Após perder dois irmãos, vítimas da anemia de Fanconi, o motorista Júlio Cesar Toledo Pereira, 30 anos, procura um doador de medula óssea para tentar se livrar da mesma doença. Morador de São José dos Campos, no interior de São Paulo, ele
conta com a mobilização de familiares que vivem na região de Londrina de uma campanha que visa estimular as doações por meio da distribuição de cartazes, camisetas e outras informações também divulgadas pelas redes sociais. "A campanha já chegou no Paraná, Minas Gerais, Mato Grosso e outros estados e incentiva o cadastro no banco de medula óssea. Se não for compatível no meu caso, a pessoa estará ajudando outra pessoa", disse Pereira, que foi diagnosticado com aprazia medular quando realizou exames na tentativa de ajudar o irmão, falecido no último mês de maio. "Esse problema raro que não tem tratamento pode provocar a anemia de Fanconi.
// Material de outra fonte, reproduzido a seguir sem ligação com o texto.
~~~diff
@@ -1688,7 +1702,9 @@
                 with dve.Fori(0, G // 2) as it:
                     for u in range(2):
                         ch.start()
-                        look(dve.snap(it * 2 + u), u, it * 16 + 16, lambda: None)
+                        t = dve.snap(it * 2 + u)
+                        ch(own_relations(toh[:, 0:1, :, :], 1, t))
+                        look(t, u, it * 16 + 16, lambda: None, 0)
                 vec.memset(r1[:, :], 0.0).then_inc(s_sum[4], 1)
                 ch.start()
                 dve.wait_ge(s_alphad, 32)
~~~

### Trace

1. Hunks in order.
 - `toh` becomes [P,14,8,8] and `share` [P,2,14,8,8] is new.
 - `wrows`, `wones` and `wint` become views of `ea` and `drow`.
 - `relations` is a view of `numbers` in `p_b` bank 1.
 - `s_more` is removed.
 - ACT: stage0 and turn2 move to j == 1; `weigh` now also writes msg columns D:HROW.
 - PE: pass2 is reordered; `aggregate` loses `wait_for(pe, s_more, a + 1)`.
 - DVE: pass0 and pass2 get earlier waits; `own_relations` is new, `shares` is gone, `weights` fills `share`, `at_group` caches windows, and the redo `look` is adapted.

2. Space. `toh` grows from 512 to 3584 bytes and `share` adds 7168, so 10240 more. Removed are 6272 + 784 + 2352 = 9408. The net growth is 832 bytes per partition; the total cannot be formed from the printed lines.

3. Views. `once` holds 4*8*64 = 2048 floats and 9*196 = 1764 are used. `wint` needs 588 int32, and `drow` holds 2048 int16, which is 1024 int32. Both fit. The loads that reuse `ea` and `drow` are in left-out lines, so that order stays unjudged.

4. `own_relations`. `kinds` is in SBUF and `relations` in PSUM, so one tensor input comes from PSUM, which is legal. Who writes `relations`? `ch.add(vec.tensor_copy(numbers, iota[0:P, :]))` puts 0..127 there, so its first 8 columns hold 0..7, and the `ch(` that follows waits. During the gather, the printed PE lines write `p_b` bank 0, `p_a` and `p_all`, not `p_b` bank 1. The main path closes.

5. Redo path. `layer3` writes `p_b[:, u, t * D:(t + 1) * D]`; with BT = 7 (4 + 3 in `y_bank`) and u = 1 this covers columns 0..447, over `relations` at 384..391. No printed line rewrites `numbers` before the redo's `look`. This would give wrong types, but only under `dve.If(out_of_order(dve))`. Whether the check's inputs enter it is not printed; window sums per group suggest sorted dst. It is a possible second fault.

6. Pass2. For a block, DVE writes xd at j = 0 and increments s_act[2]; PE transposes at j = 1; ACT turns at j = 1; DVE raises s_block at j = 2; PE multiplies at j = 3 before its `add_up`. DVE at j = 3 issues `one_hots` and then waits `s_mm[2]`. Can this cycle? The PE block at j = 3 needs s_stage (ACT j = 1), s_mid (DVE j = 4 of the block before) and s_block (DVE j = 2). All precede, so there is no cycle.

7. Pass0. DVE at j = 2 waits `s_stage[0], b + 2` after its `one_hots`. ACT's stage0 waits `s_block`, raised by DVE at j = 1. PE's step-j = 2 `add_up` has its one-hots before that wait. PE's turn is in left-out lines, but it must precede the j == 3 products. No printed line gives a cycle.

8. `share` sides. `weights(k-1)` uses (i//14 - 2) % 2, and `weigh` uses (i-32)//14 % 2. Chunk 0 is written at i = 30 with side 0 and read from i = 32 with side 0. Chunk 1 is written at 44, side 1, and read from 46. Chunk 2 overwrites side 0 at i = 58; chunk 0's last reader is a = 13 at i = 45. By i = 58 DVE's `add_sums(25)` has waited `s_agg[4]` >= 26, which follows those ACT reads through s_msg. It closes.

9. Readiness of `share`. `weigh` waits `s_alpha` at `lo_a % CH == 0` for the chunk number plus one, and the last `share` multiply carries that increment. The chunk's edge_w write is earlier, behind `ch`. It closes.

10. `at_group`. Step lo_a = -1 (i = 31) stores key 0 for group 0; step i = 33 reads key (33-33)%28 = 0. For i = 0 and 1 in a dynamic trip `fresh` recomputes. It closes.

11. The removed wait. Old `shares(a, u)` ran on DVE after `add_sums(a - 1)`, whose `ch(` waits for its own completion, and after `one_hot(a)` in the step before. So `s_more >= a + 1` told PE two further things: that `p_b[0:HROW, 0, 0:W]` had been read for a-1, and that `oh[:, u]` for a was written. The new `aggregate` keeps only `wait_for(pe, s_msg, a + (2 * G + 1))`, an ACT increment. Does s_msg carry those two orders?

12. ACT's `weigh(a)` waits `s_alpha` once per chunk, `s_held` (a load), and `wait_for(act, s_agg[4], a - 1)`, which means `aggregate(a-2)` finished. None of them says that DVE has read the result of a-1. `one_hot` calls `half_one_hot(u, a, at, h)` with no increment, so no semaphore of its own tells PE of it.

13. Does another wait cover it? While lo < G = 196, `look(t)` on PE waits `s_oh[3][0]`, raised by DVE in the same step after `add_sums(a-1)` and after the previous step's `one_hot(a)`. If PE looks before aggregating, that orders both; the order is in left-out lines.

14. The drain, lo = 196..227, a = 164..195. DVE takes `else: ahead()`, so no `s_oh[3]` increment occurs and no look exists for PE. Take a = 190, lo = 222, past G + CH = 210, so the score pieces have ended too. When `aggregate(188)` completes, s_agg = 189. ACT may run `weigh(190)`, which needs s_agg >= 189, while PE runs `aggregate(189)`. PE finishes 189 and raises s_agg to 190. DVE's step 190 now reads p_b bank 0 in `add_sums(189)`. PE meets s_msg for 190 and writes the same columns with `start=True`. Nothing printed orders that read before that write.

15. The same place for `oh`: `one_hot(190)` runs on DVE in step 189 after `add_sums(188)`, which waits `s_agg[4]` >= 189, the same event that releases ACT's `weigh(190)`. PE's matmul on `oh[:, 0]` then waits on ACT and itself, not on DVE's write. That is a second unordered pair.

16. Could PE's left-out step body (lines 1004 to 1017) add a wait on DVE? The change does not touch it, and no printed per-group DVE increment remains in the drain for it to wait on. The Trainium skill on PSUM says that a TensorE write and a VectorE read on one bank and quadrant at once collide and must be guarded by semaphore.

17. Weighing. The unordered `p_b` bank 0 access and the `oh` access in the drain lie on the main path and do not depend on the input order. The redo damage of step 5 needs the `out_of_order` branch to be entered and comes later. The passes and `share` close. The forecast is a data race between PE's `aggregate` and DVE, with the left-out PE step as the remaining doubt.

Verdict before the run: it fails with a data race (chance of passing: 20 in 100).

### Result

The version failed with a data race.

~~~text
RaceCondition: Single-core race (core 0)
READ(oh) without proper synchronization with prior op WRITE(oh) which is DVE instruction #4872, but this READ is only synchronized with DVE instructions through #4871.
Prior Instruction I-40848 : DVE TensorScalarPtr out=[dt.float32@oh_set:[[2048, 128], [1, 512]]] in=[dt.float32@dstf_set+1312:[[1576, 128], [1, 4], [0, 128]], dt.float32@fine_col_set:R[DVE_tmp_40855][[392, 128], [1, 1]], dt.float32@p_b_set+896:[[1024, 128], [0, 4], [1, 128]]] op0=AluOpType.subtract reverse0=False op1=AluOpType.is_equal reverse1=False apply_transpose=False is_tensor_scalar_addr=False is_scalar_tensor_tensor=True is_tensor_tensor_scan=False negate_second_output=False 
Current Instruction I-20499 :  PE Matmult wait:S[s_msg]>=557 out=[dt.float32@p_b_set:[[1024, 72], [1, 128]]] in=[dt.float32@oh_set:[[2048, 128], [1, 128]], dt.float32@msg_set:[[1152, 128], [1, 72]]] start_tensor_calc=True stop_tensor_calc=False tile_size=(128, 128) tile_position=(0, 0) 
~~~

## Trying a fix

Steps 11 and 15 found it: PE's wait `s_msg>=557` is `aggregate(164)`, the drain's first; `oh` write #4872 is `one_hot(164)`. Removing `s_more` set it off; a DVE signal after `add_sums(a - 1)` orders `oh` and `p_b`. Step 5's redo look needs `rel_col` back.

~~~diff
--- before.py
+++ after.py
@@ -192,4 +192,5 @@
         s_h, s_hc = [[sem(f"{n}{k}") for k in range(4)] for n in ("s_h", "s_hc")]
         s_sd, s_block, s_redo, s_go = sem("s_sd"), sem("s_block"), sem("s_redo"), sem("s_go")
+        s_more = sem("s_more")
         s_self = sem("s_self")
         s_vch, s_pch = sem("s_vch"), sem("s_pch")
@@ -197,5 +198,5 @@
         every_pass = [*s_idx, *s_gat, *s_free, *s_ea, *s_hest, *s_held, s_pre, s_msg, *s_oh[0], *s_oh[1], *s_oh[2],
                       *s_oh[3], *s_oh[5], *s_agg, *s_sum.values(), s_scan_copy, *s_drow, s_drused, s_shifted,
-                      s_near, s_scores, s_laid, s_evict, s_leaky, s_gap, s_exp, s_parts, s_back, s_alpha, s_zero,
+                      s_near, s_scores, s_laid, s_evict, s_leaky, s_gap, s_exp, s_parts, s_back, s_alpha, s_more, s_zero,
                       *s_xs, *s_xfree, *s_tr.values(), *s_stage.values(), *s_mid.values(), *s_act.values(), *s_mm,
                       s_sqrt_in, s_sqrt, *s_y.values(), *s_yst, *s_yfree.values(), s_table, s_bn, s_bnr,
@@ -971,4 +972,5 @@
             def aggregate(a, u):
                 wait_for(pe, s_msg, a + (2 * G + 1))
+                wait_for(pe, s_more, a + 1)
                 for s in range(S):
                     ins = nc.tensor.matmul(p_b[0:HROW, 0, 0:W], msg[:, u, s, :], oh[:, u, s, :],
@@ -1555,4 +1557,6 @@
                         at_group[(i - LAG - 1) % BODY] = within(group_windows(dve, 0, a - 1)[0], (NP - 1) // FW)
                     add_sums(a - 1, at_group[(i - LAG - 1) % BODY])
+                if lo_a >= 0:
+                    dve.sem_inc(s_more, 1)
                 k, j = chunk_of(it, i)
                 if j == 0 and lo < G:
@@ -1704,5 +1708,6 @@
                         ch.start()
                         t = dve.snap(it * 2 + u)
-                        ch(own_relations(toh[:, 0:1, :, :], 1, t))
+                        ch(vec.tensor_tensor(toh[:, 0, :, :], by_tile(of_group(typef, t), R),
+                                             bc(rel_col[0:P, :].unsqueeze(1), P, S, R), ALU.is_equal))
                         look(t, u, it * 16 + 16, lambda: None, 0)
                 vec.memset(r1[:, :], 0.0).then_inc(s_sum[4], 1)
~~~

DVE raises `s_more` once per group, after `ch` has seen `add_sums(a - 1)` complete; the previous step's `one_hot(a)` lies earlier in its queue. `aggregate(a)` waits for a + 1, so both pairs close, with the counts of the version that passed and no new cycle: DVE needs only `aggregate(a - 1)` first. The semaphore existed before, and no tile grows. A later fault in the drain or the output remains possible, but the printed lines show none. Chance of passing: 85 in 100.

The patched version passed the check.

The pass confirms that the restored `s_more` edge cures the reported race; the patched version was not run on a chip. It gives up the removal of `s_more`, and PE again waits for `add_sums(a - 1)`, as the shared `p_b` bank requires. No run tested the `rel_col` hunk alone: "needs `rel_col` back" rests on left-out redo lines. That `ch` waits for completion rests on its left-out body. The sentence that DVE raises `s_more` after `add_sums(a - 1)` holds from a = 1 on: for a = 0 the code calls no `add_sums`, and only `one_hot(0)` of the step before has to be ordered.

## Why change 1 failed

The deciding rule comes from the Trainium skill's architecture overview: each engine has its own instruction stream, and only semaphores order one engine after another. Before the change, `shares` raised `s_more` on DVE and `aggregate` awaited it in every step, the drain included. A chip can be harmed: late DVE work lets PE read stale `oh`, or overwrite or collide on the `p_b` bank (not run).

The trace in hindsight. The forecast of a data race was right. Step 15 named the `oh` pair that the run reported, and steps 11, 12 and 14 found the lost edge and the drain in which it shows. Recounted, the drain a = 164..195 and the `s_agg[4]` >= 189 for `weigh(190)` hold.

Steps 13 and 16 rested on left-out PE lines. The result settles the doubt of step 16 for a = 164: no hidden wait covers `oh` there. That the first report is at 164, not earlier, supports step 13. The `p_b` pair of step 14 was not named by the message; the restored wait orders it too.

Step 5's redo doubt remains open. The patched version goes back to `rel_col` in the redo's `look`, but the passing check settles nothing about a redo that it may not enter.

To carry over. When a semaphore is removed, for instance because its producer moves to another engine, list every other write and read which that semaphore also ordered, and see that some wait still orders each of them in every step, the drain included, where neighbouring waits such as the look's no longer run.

Mas, no meu caso, ainda não se manifestou", acrescentou o motorista, que continua trabalhando.
A probabilidade de um paciente que necessita de um transplante de medula óssea encontrar um receptor compatível nos casos mais difíceis é de até 1 em 1 milhão. No entanto, quando o doador compatível é localizado não significa que a luta para permanecer vivo chegou ao fim. Segundo o diretor do Hemocentro de Londrina, Fausto Trigo, aproximadamente um terço das pessoas cadastradas não é localizado pela falta de atualização do cadastro quando são consideradas compatíveis com um paciente que aguarda a cirurgia, em casos de doenças como leucemias, falência medular e alguns tipos de linfomas.
Assim, a realização do cadastro e coleta do sangue para análise laboratorial é apenas o primeiro passo para se tornar um doador de medula óssea. "Em Londrina, houve um aumento de 100% nos cadastros, que chegam a 250 por mês atualmente. O banco de dados tem a identidade genética dos candidatos que podem ser chamados no futuro", informou. Trigo ainda lembrou que o Instituto Nacional de Câncer (Inca) não aconselha campanhas pontuais voltadas apenas para um paciente, já que os doadores podem recusar o transplante caso o receptor não seja a pessoa conhecida. "O cadastrado tem que estar disposto a ajudar a todos até porque os pacientes deixam a fila por um transplante em caso de óbito ou por causa da melhora no quadro depois da quimioterapia", ressaltou.

DIFICULDADE
Já a responsável pelo setor de medula óssea do Centro de Hematologia e Hemoterapia do Paraná (Hemepar), a bióloga Jaqueline Morcelli Castro, calcula que pelo menos 10% dos doadores paranaenses compatíveis são descartados devido à falta de atualização dos dados. "Somos o único estado que usa até as redes sociais na tentativa de entrar em contato com os doadores, além do telefone e informações de outros órgãos estaduais. Mesmo assim, alguns não são localizados", lamentou. O Hemepar tem o limite de 450 amostras mensais e nas unidades espalhadas pelo Paraná, o número médio é de 50 coletas por mês. "Não constatamos nenhum aumento significativo nos últimos anos. O que ocorre é o crescimento em determinadas regiões durante período de campanhas", disse.
O Registro Nacional de Doadores de Medula Óssea (Redome) esclareceu à FOLHA que doadores permanecem em média de 20 a 25 anos como possíveis doadores e por esse motivo devem atualizar os dados sempre que houver qualquer mudança, o que pode ser feito pelo site www.inca.gov.br/doador. "Em determinada fase do processo, é necessário entrar em contato com o doador e confirmar seus dados e sua decisão de permanecer como doador. No Brasil, o percentual de doadores classificados como indisponíveis ao serem selecionados está em torno de 30% em média. Este valor ainda é muito razoável, se comparado a registros de outros países, que já alcançaram 60% de indisponibilidade", informou em nota enviada à reportagem.

ADESÃO
Em Londrina, a campanha de doação é coordenada pela tia de Julio Cesar Pereira, Lourdes Cássia Saloio, que conseguiu autorização da Companhia Municipal de Trânsito e Urbanização (CMTU) para colocar cartazes dentro de 180 ônibus do transporte coletivo. "Além disso, adesivos estão sendo colocados em carros e 1.800 panfletos devem ser distribuídos. O objetivo é aumentar o número de doadores até porque não sabemos se um doador será encontrado. A prima dele não foi considerada compatível para ajudar o Júlio, mas fez a doação para uma pessoa do Rio de Janeiro", comentou.